I went to bed last night with the express intention of focusing all of today’s energy on the Johannes Kepler Wikipedia article. The article, which I re-wrote almost entirely from scratch and replaced the old version with in mid-December, and have been gradually improving with the help of others in the meantime, was nominated for Featured Article status by a passerby about a week ago. This slipped under my radar until just recently (as I was still recovering from qualifiers and working on my Wii Tennis skills to avoid mental exertion), but it garnered a lot of positive feedback… despite not being finished. I had planned to spend spring break working on it casually, for a final push toward featured quality (and completeness), but the Great Wikipedia Spirit had other plans.

Anyhow, I spend some time working out the language kinks after waking up in the mid-afternoon. Then I took a break and stopped by one of those interesting but rarely-visited (by me, at least) areas of Wikipedia, the Humanities Reference Desk. I gave my two cents on what a self-motivated student interested in art history should be reading, and the proverbial three hours of fascinated clicking later, I had found my way to an interesting topic that, horror of horrors, didn’t have a Wikipedia article! So now there is a short, unsourced article about the Hockney-Falco thesis, but still no discussion of the historiographical and philosophical legacy of Kepler. (Although, the Hockney-Falco thesis is only two degrees of Wikipedia from Kepler: the Hockney-Falco thesis is about optical aids to drawing like the (click-1) camera lucida, which was first described by (click-2) Johannes Kepler in Dioptrice… a fact I did not know before this evening, despite writing the Kepler article. Wiki works in mysterious ways.)

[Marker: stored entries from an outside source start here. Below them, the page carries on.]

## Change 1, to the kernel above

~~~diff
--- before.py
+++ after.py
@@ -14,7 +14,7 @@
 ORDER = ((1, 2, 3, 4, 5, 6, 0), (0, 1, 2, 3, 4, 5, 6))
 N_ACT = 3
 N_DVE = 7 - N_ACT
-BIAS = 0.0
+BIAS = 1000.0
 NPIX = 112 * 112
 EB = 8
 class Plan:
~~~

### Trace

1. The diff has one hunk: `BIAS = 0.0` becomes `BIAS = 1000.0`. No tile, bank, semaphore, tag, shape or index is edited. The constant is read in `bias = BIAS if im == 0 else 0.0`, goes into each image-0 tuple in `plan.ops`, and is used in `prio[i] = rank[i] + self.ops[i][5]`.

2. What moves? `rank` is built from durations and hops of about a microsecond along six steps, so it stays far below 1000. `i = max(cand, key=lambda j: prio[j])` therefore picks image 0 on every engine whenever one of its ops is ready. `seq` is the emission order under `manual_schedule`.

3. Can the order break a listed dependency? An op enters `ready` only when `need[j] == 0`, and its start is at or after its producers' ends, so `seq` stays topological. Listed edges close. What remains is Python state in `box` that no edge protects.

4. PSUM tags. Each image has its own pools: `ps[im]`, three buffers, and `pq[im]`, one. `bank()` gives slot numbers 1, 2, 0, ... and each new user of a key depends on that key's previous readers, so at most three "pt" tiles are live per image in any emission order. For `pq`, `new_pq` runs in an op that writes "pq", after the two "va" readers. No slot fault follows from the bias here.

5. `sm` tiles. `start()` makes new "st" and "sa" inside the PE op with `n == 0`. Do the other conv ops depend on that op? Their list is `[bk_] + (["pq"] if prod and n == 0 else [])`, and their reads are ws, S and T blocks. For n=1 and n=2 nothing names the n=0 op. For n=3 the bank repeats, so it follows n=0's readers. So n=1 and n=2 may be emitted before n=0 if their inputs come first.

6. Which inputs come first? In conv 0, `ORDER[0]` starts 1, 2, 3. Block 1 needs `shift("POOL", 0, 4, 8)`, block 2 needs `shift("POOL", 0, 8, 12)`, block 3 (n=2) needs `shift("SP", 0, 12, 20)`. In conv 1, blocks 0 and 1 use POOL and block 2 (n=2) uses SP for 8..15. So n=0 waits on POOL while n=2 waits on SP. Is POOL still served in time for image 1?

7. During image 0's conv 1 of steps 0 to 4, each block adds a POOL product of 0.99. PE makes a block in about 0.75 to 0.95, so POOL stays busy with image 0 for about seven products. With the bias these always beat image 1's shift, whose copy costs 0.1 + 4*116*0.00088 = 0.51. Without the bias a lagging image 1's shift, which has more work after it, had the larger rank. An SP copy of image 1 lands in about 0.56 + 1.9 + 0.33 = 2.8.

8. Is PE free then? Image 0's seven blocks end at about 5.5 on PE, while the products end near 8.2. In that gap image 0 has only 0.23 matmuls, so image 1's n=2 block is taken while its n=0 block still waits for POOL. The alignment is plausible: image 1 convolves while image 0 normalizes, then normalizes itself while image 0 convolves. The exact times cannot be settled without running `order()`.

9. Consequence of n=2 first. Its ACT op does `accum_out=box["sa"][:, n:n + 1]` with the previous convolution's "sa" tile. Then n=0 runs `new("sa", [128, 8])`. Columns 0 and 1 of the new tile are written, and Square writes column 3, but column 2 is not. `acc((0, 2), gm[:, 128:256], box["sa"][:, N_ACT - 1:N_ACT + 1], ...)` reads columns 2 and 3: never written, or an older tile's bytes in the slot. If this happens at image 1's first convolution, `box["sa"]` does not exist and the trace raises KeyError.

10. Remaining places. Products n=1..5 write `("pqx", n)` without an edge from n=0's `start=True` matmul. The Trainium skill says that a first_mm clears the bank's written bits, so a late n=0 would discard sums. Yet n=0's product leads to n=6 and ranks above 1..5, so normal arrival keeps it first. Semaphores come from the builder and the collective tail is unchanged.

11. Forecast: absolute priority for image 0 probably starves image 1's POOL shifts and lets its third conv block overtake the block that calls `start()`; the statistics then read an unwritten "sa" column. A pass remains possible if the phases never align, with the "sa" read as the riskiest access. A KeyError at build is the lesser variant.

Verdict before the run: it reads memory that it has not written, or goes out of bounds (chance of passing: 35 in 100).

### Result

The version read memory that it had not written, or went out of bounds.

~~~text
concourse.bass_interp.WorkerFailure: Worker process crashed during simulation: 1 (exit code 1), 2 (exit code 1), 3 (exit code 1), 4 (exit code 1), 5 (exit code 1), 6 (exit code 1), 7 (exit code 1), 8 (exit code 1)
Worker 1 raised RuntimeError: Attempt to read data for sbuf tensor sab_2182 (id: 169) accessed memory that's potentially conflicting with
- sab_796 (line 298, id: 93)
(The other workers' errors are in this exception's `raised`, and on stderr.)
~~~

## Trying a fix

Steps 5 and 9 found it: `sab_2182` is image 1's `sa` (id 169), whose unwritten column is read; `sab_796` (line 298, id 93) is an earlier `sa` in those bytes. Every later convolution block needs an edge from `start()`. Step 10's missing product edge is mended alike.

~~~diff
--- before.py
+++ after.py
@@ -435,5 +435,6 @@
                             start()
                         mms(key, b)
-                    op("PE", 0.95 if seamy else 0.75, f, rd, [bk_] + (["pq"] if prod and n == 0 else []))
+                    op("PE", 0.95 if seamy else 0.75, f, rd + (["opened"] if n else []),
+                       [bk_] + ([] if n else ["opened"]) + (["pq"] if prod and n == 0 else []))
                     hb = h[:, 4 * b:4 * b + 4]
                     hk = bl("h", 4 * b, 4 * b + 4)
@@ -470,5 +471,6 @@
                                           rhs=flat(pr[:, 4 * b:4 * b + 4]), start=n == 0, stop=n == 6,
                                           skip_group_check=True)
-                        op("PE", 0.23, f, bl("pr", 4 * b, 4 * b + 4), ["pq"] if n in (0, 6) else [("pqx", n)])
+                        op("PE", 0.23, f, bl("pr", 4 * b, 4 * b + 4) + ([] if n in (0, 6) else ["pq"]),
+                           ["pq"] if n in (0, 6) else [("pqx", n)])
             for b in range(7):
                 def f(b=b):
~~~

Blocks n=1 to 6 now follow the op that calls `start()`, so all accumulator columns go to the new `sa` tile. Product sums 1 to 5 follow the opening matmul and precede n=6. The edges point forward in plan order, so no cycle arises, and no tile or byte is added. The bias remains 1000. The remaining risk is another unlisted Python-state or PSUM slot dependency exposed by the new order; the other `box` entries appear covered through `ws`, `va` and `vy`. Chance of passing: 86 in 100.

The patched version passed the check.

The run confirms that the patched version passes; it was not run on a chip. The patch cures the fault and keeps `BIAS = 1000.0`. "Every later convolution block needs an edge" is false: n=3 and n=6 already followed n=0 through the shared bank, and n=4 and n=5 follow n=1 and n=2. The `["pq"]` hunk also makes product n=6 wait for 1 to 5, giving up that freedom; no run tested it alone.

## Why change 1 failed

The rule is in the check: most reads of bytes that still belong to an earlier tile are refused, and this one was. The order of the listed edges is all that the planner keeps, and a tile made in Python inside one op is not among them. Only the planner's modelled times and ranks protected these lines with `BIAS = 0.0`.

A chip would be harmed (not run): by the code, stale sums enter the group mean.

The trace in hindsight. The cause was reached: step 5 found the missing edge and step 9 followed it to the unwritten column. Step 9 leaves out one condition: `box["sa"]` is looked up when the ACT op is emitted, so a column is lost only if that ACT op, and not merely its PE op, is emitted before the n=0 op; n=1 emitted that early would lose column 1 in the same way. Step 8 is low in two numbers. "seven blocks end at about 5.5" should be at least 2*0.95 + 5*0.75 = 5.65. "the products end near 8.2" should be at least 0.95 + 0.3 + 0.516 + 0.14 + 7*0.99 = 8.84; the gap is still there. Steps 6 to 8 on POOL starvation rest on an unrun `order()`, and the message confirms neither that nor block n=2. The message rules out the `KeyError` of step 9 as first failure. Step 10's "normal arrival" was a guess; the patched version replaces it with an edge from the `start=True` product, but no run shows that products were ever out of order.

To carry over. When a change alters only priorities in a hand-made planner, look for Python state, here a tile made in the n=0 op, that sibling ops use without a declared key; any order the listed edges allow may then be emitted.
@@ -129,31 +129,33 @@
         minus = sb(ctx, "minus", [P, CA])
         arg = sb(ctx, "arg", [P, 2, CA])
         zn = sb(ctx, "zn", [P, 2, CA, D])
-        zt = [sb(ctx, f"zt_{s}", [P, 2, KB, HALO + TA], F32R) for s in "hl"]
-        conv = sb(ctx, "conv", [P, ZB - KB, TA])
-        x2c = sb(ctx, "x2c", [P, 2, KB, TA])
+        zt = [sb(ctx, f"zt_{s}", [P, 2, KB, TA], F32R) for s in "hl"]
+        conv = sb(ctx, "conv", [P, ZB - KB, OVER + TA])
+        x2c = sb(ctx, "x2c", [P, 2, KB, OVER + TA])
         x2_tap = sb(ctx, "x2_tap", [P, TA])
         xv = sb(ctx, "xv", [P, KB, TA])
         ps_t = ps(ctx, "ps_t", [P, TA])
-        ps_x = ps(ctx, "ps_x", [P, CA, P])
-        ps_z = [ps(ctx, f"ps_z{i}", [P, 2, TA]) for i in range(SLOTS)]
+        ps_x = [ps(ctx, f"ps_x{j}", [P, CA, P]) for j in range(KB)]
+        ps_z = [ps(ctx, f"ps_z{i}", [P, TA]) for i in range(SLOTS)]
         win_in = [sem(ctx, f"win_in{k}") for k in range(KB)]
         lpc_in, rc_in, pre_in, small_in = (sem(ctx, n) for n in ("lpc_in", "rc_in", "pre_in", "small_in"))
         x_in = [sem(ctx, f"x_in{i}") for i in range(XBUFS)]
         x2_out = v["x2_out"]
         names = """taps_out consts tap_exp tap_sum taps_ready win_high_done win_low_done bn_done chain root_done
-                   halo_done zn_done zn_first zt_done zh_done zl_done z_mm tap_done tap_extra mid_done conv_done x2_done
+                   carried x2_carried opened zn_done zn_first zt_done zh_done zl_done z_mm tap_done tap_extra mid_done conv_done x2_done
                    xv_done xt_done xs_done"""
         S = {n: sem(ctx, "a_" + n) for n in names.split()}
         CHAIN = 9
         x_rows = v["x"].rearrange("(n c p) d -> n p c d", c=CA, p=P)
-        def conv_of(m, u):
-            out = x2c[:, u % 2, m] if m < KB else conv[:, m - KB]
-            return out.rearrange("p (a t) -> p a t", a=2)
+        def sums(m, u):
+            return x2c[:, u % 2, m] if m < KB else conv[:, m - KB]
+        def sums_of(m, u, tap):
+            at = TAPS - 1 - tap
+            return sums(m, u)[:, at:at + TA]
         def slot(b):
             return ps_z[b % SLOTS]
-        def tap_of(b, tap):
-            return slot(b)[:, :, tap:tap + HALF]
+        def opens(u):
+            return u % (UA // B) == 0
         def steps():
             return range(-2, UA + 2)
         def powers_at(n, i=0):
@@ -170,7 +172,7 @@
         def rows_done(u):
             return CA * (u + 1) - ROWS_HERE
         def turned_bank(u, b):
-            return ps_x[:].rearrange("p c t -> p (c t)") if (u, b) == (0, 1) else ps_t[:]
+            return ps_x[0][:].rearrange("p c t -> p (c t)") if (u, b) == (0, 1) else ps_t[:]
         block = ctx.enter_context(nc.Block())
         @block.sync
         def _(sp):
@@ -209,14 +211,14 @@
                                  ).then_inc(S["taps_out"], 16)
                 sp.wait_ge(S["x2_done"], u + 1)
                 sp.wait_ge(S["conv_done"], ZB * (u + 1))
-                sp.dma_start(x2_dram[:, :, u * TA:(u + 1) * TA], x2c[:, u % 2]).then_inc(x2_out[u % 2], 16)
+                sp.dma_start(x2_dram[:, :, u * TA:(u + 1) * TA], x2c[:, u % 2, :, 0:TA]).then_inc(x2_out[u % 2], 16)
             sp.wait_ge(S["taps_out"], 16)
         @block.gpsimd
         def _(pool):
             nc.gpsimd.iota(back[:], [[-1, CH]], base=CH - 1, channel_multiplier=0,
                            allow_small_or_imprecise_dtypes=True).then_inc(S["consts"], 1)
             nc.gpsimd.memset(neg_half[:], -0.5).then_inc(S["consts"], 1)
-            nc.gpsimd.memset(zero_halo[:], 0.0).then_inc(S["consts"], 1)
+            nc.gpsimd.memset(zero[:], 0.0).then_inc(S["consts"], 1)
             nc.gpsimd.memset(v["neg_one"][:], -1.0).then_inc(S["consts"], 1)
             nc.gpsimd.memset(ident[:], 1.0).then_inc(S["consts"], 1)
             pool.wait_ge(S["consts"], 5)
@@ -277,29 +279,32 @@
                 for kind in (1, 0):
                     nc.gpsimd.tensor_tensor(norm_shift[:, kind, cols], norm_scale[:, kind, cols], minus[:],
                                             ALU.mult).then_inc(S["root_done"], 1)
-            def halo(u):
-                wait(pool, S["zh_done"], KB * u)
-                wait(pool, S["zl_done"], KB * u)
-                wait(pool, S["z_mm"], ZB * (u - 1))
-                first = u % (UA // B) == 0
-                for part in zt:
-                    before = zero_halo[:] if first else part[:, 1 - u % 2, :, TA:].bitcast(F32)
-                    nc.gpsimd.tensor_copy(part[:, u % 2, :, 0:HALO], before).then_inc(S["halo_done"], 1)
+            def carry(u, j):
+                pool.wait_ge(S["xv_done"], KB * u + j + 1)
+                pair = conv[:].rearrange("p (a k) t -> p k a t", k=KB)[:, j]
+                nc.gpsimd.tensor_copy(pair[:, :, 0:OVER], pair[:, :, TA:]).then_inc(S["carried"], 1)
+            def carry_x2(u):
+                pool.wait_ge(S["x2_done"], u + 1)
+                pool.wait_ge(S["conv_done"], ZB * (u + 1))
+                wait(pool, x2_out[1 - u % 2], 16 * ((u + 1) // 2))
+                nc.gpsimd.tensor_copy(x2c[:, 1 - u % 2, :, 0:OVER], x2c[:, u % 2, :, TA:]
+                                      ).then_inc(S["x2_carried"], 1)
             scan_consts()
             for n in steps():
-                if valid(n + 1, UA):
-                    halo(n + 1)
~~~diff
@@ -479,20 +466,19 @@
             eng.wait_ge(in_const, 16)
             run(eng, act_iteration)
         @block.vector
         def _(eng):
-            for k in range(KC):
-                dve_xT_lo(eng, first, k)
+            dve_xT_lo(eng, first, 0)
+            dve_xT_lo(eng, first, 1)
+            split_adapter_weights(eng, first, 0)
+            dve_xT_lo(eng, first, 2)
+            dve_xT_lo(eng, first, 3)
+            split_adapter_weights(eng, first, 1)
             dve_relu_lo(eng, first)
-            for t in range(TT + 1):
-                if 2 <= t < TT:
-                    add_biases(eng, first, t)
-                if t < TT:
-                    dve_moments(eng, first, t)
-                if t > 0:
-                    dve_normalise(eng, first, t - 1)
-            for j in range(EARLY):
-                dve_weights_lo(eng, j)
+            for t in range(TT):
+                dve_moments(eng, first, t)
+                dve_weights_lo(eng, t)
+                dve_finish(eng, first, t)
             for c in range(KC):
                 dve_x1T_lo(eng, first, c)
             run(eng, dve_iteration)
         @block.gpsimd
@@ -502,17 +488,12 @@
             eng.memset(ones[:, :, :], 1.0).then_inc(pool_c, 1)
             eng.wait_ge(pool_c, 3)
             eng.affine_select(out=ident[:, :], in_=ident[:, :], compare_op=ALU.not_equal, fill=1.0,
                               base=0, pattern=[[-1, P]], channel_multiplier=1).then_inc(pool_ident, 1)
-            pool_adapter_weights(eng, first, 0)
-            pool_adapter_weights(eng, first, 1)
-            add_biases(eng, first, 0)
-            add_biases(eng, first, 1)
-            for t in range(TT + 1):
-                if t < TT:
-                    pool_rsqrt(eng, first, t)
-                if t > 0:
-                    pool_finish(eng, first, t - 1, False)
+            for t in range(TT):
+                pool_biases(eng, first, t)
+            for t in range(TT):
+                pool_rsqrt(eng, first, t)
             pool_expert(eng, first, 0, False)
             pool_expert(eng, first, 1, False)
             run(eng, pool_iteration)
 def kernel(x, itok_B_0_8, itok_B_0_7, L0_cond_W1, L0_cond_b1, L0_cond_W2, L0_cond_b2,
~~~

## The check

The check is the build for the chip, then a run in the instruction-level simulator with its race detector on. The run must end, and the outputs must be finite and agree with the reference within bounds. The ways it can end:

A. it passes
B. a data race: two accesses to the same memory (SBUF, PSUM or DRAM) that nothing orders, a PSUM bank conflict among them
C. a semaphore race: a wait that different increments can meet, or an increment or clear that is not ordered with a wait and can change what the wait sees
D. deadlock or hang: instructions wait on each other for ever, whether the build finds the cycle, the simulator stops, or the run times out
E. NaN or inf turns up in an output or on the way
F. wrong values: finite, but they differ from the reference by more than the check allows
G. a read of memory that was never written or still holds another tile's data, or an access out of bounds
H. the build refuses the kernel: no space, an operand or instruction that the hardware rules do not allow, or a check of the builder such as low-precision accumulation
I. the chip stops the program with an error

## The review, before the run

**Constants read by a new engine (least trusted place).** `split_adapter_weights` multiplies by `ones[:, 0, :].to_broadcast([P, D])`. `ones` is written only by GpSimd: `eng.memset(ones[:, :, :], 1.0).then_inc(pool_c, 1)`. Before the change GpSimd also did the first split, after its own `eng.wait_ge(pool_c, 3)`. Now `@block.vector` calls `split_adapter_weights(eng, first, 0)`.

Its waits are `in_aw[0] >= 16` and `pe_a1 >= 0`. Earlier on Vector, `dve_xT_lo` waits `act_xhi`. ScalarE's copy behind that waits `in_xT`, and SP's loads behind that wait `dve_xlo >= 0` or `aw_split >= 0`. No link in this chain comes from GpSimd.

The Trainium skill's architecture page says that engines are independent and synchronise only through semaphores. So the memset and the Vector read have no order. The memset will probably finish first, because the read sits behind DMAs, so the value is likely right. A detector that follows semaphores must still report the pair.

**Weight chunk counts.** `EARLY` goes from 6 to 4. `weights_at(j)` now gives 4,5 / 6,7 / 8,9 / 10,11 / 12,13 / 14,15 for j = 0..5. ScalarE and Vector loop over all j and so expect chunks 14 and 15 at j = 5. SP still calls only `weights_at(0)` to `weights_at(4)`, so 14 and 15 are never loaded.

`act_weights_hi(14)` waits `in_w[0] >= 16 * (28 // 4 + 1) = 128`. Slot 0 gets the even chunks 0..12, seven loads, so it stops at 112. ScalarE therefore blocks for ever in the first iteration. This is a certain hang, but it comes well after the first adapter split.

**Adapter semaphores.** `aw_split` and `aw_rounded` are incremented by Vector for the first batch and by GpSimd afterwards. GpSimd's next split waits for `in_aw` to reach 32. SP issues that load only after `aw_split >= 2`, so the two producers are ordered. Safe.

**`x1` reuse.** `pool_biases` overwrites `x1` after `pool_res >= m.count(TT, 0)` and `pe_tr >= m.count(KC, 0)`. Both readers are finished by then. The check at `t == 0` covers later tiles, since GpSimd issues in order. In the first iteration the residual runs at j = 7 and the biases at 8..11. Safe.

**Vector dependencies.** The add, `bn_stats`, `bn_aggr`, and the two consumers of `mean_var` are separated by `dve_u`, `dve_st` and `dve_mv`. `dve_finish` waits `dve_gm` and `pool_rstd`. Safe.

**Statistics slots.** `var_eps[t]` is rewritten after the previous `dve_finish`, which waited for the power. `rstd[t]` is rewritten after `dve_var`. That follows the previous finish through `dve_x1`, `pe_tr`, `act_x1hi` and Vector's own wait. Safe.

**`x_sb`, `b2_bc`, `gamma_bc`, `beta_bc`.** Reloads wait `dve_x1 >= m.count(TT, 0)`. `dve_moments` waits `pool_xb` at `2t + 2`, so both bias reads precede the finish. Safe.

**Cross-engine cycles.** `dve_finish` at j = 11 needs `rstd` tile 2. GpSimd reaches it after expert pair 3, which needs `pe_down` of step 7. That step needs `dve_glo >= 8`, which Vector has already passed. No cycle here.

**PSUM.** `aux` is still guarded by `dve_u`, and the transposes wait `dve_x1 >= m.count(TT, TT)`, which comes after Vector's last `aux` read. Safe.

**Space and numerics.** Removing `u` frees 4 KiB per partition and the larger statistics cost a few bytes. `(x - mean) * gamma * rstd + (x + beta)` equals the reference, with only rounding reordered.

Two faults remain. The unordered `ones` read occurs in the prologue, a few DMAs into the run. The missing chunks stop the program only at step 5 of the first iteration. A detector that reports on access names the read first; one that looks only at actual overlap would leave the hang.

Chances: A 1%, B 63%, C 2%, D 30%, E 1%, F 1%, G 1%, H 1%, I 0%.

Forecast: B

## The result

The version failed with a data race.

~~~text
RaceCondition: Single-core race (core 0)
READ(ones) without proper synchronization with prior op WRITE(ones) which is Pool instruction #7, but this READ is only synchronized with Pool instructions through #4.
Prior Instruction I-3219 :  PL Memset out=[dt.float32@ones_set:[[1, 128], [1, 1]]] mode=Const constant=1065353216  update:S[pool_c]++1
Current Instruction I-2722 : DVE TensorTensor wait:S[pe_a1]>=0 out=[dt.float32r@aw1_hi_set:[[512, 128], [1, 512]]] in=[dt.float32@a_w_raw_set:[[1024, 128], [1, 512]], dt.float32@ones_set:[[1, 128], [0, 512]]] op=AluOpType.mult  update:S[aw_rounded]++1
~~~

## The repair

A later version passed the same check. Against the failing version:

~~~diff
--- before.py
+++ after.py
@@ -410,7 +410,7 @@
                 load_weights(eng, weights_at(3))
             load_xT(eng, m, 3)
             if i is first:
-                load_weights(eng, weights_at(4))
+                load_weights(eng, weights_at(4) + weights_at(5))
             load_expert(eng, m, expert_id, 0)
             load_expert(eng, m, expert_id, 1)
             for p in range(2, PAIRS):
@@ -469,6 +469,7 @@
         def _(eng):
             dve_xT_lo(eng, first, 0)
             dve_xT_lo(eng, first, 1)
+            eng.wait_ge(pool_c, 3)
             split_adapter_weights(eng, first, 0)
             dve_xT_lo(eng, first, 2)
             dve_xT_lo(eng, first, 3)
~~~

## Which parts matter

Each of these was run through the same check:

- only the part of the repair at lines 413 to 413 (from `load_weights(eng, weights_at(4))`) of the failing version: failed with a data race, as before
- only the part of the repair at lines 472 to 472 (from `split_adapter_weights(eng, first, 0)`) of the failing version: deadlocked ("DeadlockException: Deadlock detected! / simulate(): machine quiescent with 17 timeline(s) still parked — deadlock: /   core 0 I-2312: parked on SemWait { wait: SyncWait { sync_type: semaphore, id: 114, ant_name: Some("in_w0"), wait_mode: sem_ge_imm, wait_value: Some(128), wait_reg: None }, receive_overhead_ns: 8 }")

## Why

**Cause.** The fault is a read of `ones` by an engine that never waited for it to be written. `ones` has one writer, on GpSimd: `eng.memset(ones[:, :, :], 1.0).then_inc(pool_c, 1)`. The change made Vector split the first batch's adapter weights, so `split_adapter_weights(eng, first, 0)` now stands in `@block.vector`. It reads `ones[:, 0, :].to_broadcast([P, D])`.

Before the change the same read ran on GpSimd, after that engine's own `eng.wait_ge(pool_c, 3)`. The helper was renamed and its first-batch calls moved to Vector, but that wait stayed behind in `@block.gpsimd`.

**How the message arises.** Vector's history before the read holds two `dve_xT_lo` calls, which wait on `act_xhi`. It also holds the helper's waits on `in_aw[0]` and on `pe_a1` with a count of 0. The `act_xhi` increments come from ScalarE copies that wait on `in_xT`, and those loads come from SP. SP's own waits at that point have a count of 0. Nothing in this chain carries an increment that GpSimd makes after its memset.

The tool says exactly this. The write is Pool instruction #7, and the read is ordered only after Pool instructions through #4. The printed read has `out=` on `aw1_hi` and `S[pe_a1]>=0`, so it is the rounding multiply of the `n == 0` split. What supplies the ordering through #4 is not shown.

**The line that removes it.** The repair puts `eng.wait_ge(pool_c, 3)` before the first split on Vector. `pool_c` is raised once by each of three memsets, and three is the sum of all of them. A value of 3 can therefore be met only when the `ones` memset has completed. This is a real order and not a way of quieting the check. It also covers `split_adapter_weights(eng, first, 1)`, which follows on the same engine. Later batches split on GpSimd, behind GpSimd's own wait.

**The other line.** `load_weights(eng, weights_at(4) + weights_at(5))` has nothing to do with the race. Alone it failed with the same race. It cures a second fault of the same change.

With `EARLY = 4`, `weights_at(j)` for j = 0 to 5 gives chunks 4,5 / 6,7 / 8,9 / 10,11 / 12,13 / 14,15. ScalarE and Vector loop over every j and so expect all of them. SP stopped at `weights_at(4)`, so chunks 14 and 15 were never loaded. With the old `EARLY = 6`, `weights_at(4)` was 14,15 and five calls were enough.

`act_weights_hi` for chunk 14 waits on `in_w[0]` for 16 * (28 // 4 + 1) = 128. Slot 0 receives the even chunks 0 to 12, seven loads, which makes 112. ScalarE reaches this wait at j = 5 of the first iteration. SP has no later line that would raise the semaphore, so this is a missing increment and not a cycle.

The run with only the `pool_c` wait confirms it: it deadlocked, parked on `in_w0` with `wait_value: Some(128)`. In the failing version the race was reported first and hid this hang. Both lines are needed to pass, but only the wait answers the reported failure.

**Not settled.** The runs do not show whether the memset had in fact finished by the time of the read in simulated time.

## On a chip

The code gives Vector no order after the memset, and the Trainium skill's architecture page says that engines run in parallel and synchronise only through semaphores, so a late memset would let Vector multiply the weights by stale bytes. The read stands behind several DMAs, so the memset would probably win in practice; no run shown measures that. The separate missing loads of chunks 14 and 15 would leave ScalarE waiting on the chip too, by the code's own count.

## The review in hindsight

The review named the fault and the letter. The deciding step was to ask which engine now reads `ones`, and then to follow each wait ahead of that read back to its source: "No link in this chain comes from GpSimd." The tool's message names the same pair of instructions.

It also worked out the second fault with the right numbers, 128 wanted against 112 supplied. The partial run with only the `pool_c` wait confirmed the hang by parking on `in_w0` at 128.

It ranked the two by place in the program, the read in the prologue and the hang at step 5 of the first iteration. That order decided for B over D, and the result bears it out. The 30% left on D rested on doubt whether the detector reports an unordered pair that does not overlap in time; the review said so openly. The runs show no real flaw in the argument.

In other Wikipedia fun (as opposed to the Wikipedia work I ought to be doing to finish the Kepler article), I recently started a trend at Featured pictures candidates (where I learned, and am learning, everything I know about photography). Now a number of editors are demanding adequate extended captions for featured image candidates, and new nominations are starting to appear that take this into account. Hooray for context!

The FPC process on English Wikipedia is an interesting beast. As with Featured Articles, the standards for Featured Pictures have risen enormously over the last two years or so. And the way editors at FPC analyze pictures, and what they expect out of a good picture, is quite different than what a random viewer values in an image. The most dramatic example of this is the Picture of the Year on Wikimedia Commons. Commons has a separate featured picture process (which unlike on Wikipedia, does not take encyclopedicity into account), and it recently held a well-publicized vote for the best picture of the 321 that achieved featured status in 2006. The winner (below) was not yet an FP on Wikipedia, and its subsequent nomination only stood a chance of passing FPC (which it did not) in deference to its Picture of the Year status; it was widely criticized on both technical and aesthetic grounds.


Wikipedia and Notability

Wikipedia:Notability (WP:N), one of the most cited, and most contentious, elements of Wikipedia editorial policy (it’s technically a “guideline”, which still means it’s a pretty firm part of the rules) looks to be on its way out. “Notability” is a concept that evolved from a sort of common sense “worth having in an encyclopedia” to a monster of Wikipedia jargon. Until recently, the stable version of the “primary notability criterion” was:

A topic is notable if it has been the subject of at least one substantial or multiple, non-trivial published works from sources that are reliable and independent of the subject and of each other.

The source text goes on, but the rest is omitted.